Records from a collection:

--------------------------------

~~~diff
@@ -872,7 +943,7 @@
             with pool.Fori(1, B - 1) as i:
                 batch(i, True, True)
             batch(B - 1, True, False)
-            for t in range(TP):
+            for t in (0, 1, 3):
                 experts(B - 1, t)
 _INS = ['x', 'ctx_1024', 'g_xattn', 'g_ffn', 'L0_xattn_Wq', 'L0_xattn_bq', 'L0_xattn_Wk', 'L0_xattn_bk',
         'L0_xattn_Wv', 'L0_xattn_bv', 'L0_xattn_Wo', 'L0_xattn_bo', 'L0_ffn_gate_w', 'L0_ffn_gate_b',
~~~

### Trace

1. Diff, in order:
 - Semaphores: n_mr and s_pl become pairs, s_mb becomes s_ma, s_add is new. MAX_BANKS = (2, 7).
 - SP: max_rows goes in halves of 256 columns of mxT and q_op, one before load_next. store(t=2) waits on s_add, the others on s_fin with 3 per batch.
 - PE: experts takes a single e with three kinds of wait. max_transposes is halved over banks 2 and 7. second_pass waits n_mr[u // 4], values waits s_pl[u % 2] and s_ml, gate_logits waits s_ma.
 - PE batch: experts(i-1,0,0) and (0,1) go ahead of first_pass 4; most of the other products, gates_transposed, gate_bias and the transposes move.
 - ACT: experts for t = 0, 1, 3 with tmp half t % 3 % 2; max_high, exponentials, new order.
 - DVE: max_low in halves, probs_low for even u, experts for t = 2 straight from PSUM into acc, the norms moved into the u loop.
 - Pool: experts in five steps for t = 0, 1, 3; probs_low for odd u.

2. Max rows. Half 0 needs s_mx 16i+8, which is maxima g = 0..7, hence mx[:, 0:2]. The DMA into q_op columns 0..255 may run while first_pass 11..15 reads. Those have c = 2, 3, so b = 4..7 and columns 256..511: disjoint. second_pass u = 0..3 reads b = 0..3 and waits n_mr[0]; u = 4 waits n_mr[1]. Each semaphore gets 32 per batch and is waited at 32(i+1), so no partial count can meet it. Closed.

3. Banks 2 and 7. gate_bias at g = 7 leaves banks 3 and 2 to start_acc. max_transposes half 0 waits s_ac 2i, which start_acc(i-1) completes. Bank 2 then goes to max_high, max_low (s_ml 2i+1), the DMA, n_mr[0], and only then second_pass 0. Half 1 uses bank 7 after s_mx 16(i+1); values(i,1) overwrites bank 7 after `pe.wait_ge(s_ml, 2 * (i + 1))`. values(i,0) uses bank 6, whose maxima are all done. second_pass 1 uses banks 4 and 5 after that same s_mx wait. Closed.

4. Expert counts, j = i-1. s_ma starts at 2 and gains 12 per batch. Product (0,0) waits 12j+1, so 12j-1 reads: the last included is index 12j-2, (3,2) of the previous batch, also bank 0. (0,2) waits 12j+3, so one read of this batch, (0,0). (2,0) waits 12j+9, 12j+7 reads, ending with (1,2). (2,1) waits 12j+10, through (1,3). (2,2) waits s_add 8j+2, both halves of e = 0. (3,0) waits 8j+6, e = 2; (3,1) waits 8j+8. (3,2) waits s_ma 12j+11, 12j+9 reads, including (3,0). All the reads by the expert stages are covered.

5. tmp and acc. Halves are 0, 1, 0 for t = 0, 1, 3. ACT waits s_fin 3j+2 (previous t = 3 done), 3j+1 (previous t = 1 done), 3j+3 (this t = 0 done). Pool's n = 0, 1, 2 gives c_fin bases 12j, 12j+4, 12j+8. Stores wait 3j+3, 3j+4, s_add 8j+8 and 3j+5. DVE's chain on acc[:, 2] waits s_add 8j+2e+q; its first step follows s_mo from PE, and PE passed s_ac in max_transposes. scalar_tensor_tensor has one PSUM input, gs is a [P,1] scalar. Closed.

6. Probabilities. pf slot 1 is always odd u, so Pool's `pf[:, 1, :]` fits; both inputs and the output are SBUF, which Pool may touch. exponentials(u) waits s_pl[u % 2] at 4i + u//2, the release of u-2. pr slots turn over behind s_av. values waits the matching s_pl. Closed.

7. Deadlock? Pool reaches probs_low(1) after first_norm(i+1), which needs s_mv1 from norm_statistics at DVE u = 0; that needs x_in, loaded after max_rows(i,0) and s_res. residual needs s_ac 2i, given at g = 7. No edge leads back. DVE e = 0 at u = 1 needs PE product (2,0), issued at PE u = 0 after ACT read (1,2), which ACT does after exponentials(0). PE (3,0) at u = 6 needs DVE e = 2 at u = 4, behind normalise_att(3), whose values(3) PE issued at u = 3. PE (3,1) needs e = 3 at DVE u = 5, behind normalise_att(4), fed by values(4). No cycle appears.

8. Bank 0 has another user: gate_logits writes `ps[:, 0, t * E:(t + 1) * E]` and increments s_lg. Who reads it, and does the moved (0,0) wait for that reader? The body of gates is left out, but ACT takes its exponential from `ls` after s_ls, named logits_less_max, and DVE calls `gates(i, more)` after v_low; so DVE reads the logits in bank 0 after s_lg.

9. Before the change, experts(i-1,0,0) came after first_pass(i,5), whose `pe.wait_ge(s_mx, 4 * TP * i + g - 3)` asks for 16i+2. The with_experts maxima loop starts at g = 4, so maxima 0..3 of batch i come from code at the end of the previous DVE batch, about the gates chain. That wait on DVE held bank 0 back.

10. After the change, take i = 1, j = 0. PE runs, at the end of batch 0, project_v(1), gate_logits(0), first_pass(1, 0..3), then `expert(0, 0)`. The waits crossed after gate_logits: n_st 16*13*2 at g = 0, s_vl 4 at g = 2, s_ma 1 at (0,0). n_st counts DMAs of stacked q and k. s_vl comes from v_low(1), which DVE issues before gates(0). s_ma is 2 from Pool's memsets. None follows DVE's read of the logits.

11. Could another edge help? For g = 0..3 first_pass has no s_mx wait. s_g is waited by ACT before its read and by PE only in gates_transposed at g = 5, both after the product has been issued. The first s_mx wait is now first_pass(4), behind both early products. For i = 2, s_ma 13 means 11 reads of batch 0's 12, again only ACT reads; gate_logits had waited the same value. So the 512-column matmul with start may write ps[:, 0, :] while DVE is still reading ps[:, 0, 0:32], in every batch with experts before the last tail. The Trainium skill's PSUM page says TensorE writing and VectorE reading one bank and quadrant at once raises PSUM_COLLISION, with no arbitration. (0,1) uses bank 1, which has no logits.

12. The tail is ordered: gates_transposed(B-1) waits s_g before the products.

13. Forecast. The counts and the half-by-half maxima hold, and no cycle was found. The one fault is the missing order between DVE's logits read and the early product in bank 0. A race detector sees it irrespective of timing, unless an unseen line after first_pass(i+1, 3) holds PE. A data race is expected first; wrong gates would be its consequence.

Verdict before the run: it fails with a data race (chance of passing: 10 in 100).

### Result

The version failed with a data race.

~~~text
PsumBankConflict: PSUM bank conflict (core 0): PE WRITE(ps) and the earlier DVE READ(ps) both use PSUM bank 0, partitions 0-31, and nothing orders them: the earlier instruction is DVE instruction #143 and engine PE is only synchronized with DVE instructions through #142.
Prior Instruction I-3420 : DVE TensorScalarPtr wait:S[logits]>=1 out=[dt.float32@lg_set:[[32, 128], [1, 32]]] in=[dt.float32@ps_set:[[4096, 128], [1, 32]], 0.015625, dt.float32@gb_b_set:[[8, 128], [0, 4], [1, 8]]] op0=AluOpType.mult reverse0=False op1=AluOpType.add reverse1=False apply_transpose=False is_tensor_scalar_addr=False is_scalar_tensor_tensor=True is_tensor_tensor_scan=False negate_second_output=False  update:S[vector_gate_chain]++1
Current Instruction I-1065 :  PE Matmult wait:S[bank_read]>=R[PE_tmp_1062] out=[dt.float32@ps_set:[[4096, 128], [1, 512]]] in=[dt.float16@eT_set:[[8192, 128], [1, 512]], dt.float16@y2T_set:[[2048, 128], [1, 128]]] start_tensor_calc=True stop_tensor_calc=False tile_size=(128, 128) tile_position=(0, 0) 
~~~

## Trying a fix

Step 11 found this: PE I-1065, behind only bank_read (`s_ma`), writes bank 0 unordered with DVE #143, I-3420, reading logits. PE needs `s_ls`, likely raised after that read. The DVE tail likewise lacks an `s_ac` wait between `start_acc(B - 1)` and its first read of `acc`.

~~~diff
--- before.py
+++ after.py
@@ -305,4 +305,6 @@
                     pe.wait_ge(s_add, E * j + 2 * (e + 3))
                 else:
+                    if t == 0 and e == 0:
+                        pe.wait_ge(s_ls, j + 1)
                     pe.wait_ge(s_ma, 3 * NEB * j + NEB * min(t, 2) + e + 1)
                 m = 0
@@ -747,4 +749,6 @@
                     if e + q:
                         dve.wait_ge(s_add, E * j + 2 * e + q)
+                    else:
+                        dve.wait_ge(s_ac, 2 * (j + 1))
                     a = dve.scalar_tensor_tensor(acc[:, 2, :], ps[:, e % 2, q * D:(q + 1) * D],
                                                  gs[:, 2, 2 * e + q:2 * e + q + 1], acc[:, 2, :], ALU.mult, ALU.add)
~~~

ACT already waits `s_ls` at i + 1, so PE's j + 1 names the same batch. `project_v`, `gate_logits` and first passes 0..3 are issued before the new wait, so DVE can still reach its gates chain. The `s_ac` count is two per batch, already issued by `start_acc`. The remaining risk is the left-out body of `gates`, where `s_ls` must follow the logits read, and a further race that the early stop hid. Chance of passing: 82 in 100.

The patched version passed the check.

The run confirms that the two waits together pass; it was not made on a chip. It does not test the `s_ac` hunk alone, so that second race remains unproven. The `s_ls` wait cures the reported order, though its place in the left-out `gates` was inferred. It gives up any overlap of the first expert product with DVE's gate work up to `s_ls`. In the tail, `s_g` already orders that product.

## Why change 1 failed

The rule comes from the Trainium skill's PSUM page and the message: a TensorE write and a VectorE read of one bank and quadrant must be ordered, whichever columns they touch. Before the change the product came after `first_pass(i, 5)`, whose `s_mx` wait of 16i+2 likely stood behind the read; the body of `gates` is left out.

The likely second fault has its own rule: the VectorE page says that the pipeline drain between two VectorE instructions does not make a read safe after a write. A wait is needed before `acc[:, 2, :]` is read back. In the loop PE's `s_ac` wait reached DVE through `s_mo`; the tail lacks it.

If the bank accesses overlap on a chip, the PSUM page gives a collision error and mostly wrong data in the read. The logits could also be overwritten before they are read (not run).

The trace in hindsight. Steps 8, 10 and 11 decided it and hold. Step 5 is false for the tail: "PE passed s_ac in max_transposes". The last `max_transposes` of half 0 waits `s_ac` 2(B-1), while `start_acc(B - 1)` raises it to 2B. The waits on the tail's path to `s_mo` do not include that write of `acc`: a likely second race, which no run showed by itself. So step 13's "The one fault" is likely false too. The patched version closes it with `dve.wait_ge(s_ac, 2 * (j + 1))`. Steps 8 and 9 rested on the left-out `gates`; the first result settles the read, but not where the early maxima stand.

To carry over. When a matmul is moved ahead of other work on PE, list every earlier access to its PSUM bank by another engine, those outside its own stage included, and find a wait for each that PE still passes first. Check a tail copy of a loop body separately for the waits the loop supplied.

--------------------------------

Exercise instructions: Set the lines down exactly, from the first line of the records to the line where "- PE: experts" appears, with both ends kept.

Output:
~~~diff
@@ -872,7 +943,7 @@
             with pool.Fori(1, B - 1) as i:
                 batch(i, True, True)
             batch(B - 1, True, False)
-            for t in range(TP):
+            for t in (0, 1, 3):
                 experts(B - 1, t)
 _INS = ['x', 'ctx_1024', 'g_xattn', 'g_ffn', 'L0_xattn_Wq', 'L0_xattn_bq', 'L0_xattn_Wk', 'L0_xattn_bk',
         'L0_xattn_Wv', 'L0_xattn_bv', 'L0_xattn_Wo', 'L0_xattn_bo', 'L0_ffn_gate_w', 'L0_ffn_gate_b',
~~~

### Trace

1. Diff, in order:
 - Semaphores: n_mr and s_pl become pairs, s_mb becomes s_ma, s_add is new. MAX_BANKS = (2, 7).
 - SP: max_rows goes in halves of 256 columns of mxT and q_op, one before load_next. store(t=2) waits on s_add, the others on s_fin with 3 per batch.
 - PE: experts takes a single e with three kinds of wait. max_transposes is halved over banks 2 and 7. second_pass waits n_mr[u // 4], values waits s_pl[u % 2] and s_ml, gate_logits waits s_ma.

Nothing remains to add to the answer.